Еще ненавижу подражательное эстетство – убежище для бесталанных, неспособных создать собственную красоту, тех, кто способен лишь отвергать созданное другими. Обычно это одномерные люди, которые никогда не рискуют и не ошибаются, не имея собственных вершин, провалов, падений. Они придирчиво наблюдают за другими, делают жесткие критические замечания, всегда готовые поддакнуть большинству или, когда потребуется, руководству. Не могут в честной борьбе достичь признания, вот и ищут повод для дискуссии, чтобы излить свою ненависть. Срывают объявления о выставках, «размазывают» противников и конкурентов в газетах. Найдут уязвимое место художника и долбят, колют. На дух таких не переношу.

Талант дается Богом, то есть Природой, а ее нельзя обижать и предавать, иначе, как говорила моя бабушка, – жди потрясений. А эти бездарности «задвигают» талантливых. Спасу от них нет. Я много читала печальных биографий. Талантливым трудно живется среди обыкновенных людей. Их часто не понимают, им завидуют. А зависть убивает хороших людей… Говорят, в природе дарования оплачивать талант алкоголизмом или сумасшествием. Века уходят, а люди и их пороки все те же…

А есть талантливые, но придворные художники, есть конъюнктурщики. Ведь правда же? В любой профессии хватает таких. Занесло меня? По вашему лицу вижу, что занесло, – захлебываясь словами, говорила я Анне Константиновне. – …Чувствуется, что я много прочитала, готовясь к встрече с семиклассниками?
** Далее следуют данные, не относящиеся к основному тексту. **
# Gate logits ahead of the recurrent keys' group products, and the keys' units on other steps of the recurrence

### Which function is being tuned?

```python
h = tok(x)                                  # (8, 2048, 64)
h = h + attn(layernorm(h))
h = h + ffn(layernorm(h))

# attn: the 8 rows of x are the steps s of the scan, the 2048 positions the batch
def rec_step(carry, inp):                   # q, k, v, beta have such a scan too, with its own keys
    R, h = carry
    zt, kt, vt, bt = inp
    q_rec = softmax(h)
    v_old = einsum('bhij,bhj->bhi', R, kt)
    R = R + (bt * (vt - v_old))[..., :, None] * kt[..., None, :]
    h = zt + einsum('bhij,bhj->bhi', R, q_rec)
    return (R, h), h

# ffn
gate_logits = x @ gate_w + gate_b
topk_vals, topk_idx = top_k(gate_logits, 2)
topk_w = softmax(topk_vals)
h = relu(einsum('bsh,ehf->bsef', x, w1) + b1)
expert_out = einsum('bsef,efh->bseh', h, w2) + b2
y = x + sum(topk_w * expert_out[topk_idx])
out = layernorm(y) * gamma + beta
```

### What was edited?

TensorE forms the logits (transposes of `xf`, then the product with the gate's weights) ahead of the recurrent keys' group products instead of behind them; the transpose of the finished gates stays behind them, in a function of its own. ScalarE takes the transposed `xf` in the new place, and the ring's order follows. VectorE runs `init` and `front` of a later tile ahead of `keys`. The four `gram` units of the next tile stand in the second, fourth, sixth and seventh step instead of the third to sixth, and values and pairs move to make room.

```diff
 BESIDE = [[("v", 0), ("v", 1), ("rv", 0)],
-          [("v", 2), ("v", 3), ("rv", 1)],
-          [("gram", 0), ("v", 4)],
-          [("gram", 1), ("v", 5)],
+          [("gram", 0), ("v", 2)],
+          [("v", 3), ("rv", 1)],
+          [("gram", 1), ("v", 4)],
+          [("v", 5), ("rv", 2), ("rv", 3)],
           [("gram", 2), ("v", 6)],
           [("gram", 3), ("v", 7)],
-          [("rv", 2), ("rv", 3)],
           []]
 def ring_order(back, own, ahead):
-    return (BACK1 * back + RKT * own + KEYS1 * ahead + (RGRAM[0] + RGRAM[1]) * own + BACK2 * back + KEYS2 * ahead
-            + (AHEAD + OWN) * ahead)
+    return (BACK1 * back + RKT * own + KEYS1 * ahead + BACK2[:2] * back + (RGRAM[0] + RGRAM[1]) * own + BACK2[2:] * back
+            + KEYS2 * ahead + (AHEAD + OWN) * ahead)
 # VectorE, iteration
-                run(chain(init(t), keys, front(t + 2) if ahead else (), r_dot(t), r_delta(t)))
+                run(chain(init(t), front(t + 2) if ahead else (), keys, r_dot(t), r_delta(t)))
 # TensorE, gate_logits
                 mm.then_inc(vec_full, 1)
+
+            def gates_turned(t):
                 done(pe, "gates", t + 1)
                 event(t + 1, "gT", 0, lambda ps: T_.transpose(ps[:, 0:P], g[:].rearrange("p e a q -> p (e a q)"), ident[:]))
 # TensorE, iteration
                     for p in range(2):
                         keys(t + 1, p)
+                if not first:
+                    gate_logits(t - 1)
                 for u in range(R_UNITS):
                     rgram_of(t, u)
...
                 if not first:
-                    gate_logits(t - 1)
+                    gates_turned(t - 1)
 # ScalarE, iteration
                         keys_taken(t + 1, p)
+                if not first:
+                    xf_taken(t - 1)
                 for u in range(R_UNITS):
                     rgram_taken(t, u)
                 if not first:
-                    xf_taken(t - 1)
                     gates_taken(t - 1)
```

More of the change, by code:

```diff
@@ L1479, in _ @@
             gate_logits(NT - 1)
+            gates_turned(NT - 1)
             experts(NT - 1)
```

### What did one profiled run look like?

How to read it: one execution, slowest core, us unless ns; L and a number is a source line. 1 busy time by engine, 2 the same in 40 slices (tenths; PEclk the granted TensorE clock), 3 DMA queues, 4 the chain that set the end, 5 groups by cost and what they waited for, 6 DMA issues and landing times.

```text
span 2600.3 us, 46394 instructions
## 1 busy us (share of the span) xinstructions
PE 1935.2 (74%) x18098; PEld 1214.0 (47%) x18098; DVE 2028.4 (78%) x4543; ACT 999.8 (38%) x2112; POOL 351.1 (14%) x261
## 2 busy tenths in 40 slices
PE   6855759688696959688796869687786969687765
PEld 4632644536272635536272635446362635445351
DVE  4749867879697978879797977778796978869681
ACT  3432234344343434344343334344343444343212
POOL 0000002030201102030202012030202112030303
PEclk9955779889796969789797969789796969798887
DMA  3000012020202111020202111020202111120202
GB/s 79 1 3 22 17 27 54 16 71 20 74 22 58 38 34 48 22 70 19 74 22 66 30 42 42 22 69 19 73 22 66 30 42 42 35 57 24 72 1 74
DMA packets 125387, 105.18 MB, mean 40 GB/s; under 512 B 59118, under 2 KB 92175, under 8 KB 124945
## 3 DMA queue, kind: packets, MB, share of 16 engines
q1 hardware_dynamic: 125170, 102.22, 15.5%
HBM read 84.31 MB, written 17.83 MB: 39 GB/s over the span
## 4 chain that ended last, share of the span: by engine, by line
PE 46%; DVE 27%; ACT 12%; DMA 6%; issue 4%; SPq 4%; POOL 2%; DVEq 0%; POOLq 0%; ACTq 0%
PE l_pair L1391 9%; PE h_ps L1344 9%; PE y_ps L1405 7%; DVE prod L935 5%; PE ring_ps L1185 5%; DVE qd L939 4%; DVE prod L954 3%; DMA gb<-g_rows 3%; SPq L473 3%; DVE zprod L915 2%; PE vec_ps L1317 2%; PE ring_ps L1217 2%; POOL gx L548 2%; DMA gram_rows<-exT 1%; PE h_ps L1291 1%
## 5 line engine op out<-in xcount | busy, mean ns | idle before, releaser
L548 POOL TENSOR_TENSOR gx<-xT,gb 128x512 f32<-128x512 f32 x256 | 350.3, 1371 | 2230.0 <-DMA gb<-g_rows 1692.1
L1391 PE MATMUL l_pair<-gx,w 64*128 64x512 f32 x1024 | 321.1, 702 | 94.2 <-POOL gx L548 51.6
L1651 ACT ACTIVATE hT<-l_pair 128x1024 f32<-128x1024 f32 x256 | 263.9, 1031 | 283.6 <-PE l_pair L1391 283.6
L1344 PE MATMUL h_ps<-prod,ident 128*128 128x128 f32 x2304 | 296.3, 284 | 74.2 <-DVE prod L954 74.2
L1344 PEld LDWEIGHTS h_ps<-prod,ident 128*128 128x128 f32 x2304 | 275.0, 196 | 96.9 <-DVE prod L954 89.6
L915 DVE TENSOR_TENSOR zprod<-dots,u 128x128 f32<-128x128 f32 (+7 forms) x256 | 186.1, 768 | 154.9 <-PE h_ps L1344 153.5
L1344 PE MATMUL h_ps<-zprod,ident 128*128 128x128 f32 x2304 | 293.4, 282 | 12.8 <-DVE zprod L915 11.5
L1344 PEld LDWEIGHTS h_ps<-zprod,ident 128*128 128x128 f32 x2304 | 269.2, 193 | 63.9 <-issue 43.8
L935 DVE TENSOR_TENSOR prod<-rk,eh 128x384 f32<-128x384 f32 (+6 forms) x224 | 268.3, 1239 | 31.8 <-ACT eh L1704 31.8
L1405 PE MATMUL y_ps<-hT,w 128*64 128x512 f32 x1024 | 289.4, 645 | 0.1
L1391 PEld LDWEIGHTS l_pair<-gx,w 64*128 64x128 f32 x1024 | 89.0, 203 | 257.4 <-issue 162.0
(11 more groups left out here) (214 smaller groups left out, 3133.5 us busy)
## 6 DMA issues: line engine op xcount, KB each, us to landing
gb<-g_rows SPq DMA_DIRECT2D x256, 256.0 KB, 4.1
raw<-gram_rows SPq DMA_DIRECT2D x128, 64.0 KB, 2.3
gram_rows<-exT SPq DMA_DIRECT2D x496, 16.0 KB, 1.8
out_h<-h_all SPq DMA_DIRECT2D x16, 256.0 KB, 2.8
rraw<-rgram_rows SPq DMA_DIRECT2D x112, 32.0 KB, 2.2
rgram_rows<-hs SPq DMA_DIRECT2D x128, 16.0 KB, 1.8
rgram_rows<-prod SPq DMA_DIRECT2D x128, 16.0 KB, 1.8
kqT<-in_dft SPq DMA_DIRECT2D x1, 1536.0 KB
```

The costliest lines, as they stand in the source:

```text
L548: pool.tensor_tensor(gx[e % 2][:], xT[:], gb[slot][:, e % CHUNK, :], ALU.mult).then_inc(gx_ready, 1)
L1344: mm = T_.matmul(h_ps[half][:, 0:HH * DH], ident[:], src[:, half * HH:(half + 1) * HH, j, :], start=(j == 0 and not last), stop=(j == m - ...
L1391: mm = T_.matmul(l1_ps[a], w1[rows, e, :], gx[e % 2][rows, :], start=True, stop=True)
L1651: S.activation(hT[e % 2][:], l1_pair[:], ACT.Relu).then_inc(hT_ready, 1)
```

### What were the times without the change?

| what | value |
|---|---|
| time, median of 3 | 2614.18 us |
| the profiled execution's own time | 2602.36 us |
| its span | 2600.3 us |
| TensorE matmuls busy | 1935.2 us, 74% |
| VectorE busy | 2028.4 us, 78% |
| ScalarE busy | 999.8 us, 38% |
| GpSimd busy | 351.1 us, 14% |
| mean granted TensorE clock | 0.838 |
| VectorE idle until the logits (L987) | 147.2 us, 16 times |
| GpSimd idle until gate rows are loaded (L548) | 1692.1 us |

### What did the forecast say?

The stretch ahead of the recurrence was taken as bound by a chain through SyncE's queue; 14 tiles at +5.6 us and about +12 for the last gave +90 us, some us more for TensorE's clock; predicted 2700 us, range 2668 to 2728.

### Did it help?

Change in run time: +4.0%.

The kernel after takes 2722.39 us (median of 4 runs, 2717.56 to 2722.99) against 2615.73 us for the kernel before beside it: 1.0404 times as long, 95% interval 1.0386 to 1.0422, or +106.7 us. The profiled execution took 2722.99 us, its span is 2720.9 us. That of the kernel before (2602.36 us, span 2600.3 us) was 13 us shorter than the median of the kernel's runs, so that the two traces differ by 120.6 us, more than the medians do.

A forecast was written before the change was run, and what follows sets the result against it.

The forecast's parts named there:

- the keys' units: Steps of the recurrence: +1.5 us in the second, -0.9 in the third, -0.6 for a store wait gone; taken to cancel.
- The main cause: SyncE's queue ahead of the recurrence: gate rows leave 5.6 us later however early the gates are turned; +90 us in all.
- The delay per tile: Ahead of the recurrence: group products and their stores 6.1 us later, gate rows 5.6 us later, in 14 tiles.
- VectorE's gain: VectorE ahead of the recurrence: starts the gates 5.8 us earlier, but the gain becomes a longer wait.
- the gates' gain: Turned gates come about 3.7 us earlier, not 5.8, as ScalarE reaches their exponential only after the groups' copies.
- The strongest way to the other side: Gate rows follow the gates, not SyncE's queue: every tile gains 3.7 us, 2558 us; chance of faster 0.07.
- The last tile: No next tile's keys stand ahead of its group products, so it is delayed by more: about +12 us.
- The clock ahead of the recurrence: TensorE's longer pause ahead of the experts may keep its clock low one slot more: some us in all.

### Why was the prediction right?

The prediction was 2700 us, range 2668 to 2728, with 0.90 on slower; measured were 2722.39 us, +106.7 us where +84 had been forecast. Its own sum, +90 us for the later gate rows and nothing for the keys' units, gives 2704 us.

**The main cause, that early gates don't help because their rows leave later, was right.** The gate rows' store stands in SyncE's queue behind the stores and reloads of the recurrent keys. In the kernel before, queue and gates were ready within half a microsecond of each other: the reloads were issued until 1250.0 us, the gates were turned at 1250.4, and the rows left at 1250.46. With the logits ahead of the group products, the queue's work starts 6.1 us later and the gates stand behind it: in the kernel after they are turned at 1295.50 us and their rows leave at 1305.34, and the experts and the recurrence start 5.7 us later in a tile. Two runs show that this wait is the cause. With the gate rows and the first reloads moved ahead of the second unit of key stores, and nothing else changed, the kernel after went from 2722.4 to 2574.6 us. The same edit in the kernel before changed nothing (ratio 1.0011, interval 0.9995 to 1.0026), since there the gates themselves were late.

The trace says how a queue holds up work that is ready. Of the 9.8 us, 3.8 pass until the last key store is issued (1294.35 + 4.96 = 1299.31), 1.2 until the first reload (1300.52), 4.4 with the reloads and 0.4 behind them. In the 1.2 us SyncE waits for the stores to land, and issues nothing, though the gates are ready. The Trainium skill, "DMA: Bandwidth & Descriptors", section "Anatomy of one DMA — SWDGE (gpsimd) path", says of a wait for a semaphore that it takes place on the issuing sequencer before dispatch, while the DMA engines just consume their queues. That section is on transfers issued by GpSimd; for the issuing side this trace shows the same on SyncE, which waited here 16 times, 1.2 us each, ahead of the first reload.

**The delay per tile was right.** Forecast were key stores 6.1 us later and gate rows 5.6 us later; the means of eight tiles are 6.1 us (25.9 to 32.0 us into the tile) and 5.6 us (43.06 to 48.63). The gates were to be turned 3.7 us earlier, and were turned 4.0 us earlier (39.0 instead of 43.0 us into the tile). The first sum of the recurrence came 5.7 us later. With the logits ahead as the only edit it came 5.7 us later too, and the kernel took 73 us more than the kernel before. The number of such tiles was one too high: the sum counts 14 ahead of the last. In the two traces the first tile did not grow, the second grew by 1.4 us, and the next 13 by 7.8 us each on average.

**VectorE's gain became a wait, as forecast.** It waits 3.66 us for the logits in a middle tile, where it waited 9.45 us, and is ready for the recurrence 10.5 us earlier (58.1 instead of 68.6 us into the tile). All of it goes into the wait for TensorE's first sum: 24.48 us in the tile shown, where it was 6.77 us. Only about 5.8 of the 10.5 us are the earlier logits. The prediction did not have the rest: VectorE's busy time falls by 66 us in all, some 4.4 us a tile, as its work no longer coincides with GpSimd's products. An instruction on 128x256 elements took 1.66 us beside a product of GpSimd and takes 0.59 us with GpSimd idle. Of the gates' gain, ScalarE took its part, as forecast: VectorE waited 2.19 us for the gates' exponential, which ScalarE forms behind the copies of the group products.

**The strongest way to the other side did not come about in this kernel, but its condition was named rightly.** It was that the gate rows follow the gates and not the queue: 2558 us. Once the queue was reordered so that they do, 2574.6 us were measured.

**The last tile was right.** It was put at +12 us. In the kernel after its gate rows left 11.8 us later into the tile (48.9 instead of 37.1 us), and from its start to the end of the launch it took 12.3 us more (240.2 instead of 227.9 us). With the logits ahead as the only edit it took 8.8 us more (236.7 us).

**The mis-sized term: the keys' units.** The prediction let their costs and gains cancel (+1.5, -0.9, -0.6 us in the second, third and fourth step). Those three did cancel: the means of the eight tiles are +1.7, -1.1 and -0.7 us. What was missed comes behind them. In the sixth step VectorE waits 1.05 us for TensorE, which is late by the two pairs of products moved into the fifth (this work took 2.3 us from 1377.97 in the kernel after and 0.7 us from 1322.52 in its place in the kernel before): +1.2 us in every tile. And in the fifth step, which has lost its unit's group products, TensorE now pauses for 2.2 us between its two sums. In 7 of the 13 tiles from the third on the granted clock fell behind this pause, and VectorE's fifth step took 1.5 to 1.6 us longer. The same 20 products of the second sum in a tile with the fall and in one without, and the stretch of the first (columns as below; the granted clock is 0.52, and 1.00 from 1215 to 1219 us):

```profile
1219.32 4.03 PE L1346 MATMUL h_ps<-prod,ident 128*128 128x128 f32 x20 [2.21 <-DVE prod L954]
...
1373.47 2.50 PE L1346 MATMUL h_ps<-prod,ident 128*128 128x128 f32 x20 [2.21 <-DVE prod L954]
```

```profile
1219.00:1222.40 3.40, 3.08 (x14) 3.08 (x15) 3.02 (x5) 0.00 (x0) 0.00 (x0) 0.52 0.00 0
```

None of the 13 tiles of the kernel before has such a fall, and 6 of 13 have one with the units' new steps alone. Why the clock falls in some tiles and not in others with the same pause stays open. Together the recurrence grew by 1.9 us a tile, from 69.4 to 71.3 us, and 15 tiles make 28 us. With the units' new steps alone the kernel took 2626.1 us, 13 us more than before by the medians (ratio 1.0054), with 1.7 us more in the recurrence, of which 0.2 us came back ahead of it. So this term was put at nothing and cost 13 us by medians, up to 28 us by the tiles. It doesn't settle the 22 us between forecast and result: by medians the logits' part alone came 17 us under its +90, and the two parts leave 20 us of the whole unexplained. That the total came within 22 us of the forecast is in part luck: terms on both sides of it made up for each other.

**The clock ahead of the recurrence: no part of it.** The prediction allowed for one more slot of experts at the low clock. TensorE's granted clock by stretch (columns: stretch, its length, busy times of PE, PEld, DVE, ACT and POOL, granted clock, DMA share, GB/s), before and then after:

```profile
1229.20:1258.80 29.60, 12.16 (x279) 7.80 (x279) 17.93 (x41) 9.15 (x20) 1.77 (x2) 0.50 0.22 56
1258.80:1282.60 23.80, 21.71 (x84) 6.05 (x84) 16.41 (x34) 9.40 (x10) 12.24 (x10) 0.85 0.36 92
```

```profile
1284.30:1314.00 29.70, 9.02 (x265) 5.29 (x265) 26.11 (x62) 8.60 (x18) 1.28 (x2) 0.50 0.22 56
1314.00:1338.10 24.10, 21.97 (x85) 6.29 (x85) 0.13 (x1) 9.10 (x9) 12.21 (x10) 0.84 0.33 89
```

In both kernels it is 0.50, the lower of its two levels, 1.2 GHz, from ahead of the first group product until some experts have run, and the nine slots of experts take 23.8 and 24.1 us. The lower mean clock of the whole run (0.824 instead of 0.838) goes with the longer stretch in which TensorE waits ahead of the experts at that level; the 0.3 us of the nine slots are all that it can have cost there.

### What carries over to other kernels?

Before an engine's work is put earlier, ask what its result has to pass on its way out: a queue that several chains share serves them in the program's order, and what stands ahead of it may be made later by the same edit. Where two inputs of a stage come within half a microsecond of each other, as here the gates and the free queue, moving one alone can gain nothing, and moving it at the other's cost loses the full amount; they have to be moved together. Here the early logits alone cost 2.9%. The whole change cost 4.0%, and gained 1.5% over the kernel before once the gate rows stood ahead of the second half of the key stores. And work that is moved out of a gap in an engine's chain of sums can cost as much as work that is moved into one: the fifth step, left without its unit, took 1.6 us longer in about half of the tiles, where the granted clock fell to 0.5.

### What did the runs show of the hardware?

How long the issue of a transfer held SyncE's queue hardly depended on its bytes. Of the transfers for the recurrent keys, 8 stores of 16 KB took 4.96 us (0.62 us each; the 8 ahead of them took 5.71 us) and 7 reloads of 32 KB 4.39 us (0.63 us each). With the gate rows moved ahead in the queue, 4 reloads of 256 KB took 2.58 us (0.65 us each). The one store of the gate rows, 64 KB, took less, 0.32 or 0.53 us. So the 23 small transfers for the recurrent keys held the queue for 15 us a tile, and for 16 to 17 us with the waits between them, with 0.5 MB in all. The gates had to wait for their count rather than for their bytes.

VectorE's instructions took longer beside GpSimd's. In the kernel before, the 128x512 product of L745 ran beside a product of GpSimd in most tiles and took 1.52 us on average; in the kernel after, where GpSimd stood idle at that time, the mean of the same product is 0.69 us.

Я гордилась своими «познаниями».

– И об этом ты собираешься рассказывать семиклассникам?.. Может, ты мне пришла читать лекцию? – засмеялась Анна Константиновна. (Она была всего на три года старше меня.) – Бродский был придворным иконописцем – Сталина писал, – но от этого он не стал менее талантливым. Время было такое. Это дело совести каждого – о чем будут его картины. Еще Леонардо да Винчи писал, что за идеологию отвечает рисунок, а за эмоции – цвет.

– Я знаю, человек – сосуд совести, и хорошо, если он не дырявый, – заторопилась я выказать свою эрудицию.

– В тебе говорит юное, глупое, неосознанное чистоплюйство и незнание многих истинных фактов истории. Нахваталась вершков, а до корешков не добралась. А в них вся соль.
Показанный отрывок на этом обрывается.